[[ Records for this exercise, beginning ]]
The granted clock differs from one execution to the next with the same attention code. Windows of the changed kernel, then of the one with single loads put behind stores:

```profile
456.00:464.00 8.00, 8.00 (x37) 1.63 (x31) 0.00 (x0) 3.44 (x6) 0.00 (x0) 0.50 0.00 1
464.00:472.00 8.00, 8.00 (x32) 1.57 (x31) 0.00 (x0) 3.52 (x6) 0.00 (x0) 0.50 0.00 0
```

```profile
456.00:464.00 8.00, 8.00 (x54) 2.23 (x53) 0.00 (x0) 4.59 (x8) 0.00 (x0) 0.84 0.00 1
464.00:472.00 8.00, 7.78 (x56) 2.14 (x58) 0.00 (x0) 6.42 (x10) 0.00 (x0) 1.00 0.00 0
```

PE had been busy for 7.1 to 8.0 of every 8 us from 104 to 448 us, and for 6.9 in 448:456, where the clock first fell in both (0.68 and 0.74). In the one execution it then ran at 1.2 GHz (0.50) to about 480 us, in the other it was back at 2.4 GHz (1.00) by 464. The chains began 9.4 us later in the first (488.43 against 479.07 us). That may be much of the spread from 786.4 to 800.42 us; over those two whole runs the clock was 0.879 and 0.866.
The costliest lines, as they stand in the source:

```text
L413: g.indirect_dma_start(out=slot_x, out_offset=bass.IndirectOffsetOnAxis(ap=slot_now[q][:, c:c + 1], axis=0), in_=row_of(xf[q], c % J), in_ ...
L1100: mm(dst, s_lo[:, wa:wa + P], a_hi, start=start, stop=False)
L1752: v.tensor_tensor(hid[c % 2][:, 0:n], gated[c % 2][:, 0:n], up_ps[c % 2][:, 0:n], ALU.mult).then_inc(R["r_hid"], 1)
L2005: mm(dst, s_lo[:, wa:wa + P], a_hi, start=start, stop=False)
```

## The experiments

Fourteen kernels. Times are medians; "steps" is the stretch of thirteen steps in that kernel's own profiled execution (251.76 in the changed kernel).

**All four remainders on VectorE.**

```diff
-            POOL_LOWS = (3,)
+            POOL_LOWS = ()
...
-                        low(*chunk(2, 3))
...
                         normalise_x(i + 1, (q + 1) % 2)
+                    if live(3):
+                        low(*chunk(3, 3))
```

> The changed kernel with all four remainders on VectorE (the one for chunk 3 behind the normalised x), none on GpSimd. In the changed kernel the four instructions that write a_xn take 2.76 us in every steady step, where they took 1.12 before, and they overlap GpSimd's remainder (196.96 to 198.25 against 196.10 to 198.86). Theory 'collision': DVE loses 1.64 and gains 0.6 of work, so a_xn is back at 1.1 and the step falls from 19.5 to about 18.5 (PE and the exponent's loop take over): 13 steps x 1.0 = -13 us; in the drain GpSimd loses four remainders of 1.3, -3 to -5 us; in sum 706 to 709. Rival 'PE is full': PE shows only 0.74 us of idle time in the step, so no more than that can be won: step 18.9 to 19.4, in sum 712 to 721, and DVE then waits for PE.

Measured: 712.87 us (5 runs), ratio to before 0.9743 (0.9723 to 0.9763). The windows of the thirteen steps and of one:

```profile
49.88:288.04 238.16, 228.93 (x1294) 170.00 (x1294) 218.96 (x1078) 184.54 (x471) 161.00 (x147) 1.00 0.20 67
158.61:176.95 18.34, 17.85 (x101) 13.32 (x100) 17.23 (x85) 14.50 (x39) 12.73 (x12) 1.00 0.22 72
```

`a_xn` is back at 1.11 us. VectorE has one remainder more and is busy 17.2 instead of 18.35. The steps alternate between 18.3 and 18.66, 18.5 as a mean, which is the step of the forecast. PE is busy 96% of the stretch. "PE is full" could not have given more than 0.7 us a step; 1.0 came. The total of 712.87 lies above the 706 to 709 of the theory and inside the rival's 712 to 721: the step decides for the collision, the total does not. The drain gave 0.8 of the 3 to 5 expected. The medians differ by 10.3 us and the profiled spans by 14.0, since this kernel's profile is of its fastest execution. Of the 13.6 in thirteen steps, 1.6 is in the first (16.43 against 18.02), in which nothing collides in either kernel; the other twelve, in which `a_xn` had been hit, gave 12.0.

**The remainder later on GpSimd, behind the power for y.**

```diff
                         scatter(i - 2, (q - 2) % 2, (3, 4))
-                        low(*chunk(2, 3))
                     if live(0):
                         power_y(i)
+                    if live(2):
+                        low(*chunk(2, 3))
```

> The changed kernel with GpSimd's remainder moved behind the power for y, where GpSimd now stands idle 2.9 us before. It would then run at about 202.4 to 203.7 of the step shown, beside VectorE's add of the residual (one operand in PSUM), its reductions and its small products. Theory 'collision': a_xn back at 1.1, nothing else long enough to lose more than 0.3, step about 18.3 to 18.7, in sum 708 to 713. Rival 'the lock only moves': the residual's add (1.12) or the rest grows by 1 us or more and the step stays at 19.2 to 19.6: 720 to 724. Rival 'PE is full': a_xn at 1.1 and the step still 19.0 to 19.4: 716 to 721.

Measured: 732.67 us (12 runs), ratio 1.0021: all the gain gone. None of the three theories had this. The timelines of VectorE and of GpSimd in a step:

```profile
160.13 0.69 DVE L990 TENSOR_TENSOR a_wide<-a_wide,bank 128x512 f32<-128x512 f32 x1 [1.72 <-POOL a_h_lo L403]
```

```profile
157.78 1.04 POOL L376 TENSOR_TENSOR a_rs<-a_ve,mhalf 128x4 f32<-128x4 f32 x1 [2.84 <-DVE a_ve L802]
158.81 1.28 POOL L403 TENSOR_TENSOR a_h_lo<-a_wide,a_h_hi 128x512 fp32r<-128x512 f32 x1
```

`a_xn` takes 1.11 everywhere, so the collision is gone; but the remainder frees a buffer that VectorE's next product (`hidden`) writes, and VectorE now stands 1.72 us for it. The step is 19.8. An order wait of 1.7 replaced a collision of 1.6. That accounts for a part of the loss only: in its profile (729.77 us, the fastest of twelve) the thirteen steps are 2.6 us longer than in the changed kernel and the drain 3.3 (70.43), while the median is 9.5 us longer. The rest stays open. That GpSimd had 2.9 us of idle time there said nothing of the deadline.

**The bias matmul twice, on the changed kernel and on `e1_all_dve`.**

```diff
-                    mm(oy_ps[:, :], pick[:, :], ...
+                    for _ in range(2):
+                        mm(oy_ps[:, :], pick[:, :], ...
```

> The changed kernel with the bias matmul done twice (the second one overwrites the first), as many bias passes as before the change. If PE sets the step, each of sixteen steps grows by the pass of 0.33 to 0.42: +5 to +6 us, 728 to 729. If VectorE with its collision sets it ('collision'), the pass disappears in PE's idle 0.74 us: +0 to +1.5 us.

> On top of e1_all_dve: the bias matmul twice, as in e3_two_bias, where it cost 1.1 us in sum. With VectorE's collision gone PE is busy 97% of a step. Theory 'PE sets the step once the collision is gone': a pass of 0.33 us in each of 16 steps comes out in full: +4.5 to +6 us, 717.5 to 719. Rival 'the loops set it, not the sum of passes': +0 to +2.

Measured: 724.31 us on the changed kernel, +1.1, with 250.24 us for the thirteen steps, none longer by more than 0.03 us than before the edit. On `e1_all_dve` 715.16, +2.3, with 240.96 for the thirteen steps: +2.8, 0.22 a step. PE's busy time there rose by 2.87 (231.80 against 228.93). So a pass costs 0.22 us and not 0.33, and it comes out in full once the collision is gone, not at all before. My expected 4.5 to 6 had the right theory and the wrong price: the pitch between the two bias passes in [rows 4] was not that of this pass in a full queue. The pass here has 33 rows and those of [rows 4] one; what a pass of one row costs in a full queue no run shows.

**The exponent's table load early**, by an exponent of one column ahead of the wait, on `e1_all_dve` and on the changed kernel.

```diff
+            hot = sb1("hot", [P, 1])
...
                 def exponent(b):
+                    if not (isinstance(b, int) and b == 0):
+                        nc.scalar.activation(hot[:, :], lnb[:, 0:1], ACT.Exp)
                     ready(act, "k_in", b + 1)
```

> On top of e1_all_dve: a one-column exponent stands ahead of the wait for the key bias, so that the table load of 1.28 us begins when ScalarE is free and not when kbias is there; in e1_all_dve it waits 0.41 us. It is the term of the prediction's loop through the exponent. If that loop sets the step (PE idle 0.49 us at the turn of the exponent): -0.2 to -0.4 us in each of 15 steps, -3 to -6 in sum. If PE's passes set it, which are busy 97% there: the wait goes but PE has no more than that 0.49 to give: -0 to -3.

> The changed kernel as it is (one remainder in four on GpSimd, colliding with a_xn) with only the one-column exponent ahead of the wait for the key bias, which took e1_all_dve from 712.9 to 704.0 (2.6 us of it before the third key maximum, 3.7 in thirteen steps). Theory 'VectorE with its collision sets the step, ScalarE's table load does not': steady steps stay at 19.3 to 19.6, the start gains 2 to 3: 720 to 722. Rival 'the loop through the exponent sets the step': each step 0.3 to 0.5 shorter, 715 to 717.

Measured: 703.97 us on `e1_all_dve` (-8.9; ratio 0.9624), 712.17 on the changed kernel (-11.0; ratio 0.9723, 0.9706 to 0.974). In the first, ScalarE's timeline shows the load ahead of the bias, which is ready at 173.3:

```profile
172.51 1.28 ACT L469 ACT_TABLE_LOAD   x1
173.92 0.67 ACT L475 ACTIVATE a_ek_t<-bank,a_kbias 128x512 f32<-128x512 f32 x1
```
[[ Records for this exercise, end ]]
*What you should do:* In the records shown above, how many lines include the word "stop"? Answer with the number only.

*Response for this exercise:* 2